When all your methods are really really short, you end up having to jump all around your code to find any line of logic. A lot of business that otherwise could be neatly sequentially expressed in longer methods gets artificially split up. So it feels like you’ve taken a neatly sorted deck of cards and thrown them into the air so you can play 52-card pickup.

How should we write code without OOP?

[33:18]

You don’t need to avoid classes entirely. Sometimes an association between data types and functions is very strong, so go for it.

The moment you start hemming and hawing about whether a function actually belongs with a data type, just make it a plain function.

But what about shared state?

When in doubt, parameterize. Pass data as explicit parameters to functions, make data flow through the call graph.

Try to bundle globals into structs/records/classes, even if these types end up with only one instance. This can help your code feel more organized. If you do a good job of it, you can eventually make some pass a subset of these into functions.

Favor pure functions.

The brilliant thing about pure functions is that they’re the only truly self-contained unit of code.

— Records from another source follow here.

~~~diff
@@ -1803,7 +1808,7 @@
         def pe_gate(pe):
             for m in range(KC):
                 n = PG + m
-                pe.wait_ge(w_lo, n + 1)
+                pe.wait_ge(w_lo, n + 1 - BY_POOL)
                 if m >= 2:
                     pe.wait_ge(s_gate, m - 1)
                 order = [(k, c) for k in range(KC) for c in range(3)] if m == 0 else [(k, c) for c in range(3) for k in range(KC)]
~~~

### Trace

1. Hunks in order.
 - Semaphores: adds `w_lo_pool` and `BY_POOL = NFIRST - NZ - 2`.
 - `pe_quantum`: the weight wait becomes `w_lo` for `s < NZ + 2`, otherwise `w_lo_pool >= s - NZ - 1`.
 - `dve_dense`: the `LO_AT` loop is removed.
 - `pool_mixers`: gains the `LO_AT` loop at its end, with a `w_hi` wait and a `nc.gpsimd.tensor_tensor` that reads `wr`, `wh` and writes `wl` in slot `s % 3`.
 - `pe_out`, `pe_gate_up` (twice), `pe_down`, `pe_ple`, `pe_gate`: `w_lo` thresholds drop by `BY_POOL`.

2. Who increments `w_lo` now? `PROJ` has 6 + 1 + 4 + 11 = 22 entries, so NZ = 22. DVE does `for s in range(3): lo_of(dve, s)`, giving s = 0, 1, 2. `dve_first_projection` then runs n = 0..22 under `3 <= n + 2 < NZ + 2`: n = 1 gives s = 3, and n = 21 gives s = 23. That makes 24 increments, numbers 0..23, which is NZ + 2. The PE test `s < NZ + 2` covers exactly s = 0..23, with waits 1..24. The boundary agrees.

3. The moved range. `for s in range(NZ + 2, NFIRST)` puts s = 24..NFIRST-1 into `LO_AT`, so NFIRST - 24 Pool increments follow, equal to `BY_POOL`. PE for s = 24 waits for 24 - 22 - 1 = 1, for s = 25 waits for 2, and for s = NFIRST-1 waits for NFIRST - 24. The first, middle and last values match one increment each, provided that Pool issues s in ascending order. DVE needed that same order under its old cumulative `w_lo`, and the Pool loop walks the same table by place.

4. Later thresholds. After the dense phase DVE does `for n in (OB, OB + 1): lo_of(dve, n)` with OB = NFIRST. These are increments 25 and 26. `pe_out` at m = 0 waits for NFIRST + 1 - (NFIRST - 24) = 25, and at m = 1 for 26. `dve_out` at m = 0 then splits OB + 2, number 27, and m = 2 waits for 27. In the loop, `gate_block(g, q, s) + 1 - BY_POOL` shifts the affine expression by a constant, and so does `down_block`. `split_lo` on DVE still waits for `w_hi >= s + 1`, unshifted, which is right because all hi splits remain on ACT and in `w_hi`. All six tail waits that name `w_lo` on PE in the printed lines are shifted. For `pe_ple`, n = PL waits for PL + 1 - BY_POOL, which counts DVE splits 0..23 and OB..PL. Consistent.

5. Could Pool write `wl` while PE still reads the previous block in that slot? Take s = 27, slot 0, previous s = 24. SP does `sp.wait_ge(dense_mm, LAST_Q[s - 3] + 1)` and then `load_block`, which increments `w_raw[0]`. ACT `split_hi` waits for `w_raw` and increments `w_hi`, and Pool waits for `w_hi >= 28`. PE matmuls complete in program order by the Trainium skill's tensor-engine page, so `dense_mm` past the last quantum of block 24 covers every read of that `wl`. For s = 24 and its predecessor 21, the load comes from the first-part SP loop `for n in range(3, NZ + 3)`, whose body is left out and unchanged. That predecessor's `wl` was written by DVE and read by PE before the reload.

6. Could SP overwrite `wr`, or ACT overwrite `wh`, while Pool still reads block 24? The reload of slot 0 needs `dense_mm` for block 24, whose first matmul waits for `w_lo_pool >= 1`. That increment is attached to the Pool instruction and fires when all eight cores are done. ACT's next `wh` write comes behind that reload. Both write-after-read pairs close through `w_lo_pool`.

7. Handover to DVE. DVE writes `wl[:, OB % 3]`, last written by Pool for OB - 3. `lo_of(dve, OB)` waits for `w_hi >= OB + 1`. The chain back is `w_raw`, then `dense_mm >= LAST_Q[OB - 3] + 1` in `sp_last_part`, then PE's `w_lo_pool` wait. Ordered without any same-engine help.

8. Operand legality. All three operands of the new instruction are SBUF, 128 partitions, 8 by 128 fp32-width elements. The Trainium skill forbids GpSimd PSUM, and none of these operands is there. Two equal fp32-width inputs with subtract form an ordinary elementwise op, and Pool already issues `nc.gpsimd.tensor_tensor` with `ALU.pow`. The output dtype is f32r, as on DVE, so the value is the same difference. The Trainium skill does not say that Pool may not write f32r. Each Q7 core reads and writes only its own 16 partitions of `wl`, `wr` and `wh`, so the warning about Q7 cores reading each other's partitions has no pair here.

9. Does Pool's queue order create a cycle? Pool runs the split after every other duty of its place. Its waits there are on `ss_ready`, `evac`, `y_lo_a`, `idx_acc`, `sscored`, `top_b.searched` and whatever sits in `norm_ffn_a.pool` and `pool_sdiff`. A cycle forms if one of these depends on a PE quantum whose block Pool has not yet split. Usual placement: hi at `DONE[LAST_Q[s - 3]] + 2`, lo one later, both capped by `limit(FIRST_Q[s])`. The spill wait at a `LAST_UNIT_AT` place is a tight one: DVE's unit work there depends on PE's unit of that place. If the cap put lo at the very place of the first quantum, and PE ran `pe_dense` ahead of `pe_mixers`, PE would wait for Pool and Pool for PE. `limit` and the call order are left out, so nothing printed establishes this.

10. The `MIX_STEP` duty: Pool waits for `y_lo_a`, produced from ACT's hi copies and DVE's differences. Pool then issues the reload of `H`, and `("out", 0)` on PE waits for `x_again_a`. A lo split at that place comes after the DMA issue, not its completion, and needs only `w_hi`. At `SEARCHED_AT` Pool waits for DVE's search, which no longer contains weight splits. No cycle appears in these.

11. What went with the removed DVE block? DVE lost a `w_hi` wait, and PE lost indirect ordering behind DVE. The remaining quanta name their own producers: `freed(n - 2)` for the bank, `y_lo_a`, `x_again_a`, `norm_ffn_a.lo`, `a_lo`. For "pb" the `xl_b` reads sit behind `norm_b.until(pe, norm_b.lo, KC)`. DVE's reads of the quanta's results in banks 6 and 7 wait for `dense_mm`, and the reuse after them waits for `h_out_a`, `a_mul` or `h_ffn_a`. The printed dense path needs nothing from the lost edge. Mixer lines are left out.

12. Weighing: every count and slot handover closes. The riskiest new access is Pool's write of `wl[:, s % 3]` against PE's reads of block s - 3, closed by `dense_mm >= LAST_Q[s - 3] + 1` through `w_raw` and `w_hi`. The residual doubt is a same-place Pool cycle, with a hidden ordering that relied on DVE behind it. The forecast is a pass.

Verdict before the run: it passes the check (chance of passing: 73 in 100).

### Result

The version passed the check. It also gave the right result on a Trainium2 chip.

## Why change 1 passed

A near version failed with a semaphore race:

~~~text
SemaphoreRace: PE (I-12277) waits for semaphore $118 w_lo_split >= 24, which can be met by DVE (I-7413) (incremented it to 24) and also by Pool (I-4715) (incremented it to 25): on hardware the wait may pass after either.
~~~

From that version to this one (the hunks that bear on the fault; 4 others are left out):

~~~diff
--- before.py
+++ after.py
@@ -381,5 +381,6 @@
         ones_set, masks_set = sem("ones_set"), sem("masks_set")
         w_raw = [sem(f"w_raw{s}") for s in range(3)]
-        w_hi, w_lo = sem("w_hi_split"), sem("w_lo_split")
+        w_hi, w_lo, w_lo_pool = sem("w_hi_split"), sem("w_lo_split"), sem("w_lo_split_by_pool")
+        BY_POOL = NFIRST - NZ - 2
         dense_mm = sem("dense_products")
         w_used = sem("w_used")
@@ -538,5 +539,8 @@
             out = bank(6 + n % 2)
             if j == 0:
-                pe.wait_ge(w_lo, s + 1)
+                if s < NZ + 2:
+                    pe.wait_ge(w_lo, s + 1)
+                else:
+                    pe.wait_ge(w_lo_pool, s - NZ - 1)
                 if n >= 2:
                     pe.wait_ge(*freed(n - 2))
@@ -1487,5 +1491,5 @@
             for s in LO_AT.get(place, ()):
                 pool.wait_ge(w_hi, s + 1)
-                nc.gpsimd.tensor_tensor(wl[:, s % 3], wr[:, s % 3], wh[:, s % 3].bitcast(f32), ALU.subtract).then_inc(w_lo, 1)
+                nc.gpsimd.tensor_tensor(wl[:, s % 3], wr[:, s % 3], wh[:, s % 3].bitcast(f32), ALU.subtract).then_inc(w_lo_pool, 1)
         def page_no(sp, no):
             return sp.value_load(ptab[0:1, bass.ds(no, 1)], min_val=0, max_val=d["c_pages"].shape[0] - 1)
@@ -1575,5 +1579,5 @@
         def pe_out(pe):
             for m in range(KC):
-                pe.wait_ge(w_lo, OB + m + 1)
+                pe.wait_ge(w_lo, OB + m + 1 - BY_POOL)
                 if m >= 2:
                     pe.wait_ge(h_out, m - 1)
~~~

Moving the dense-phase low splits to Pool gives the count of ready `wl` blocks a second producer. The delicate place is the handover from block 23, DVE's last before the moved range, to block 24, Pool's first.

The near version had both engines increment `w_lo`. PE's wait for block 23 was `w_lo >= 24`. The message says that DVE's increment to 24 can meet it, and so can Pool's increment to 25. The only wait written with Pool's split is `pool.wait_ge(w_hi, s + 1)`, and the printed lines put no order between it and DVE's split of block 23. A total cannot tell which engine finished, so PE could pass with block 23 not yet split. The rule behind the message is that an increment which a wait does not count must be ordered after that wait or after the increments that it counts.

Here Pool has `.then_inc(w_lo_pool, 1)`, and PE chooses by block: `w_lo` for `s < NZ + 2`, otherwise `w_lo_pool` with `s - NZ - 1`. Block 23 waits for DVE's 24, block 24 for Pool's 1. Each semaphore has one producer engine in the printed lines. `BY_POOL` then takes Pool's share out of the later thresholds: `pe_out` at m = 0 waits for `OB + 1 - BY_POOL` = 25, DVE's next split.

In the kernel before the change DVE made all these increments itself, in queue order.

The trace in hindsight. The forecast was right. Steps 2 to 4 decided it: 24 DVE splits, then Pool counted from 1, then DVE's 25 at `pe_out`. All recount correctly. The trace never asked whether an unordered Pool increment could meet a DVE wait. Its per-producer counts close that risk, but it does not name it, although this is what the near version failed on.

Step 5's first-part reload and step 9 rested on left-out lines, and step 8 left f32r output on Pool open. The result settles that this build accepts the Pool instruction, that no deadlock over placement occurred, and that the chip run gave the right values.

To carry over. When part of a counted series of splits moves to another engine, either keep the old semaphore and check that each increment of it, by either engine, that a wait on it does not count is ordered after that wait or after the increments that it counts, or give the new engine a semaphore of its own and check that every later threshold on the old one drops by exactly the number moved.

Encapsulate (only loosely) at the level of namespaces/packages/modules.

When a new cross-cutting concern is discovered in a project with coarse-grained encapsulation, the sunk cost of the initial setup is not wasted, and restructuring or violating the encapsulation is either way less of a big deal.

Don’t be afraid of long functions.

Although it’s in vogue to split functions, like this:

function myFunc() {
    doStuff();
    doMoreStuff();
    thenThis();
    thenThat();
}

If you do this too much, a logical sequence of steps is split up and out of order in your codebase. Sometimes it’s worthwhile, when this code is called from multiple places, but in many cases it’s not.

If you want high-level comments, consider instead ‘section comments’

function myFunc() {
    // doStuff
    ...
    // doMoreStuff
    ...
    // then this
    ...
    // then that
    ...
}

This way the sequence of logic is totally clear, and the rest of the codebase has less clutter (fewer ‘free variables’). We are freed from deciding on function names, but this code meanwhile is free to be described in depth in English.

The next best thing is a private function or a closure.

There are still good reasons you would definitely want to extract to separate functions: when there is logical complexity that can be extracted; when the indenting is getting too deep; when the code is moderately indented for a long section of code.

You also want to constrain the scope of local variables so readers have lower cognitive load. In most curly brace languages you can just introduce a new scope.

Defining then calling a closure also works: they provide a local scope, while inheriting access to the enclosing function’s variables. As a minor plus, you can safely use return statements without triggering an early return, which makes each closure within a function slightly more self-contained/less dependent.

The ideal seems to be something like an inline anonymous function which sees nothing of its enclosing scope except specific allowlisted values. e.g. the way that php has function ($arg1, $arg2) use ($varFromEnclosingScope) {...}. But additionally it should only be allowed to use copies of the values from the enclosing scope.

In conclusion

if you’ve ever felt any of the paralysis that I felt attempting to do object-oriented programming properly–to square the circle–I think you’ll find abandoning all those ideas and just reverting to procedural code to be a liberating experience.

I can tell you from personal experience that having read these books [GoF’s “Design Patterns”; Fowler’s “Refactoring”; Bob Martin’s “Clean Code”; “TDD by Example”; “Growing Object-Oriented Software, Guided by Tests”] that you don’t need to read them. They don’t have answers, they’re not going to square the circle, and you’re going to waste productive years of your life trying to live up to their ideals.

Part of the problem is that kernels of good ideas have been taken to holistic extremes, in ways that have been disastrous for the industry, and certainly for programming education. There are very few solid, holistic answers about how we should write code. We’d all be better off if we stopped chasing that chimera.